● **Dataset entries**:
· · · · ·
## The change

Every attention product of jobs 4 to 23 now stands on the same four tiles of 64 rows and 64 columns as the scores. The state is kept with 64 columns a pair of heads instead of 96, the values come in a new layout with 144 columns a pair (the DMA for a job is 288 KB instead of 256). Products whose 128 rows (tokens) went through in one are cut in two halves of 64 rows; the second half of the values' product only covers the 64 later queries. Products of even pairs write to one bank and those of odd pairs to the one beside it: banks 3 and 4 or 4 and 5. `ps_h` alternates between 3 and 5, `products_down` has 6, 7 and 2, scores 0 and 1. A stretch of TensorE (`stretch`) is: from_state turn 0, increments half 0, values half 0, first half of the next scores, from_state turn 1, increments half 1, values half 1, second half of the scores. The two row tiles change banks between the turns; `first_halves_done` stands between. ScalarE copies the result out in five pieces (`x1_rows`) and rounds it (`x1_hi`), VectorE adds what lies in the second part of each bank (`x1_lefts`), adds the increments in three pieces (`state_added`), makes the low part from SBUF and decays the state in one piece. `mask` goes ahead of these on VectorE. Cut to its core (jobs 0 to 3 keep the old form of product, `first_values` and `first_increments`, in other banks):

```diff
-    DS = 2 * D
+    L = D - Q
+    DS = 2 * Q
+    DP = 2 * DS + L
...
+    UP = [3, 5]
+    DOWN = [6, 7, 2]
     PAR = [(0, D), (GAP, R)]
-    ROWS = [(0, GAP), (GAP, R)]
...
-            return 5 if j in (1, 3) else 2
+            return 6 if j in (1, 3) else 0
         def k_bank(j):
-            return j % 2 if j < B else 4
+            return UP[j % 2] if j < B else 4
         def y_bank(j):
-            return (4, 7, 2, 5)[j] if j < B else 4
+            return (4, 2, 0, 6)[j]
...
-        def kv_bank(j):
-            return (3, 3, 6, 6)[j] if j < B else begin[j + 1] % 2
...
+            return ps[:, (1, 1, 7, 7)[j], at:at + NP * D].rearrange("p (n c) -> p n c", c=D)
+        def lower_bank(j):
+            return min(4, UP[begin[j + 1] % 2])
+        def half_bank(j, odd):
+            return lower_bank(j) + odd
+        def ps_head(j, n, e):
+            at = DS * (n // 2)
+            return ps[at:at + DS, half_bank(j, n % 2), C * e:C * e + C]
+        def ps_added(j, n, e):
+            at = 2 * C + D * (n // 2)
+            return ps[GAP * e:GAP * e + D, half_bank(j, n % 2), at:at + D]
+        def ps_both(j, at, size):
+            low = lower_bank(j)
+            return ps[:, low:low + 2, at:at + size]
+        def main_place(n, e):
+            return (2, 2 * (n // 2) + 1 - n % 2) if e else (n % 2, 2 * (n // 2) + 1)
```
· · · · ·
● **TASK DESCRIPTION**:
Your response should contain each line of the entries above that holds the string "size".

● **REPLY**:
+        def ps_both(j, at, size):
+            return ps[:, low:low + 2, at:at + size]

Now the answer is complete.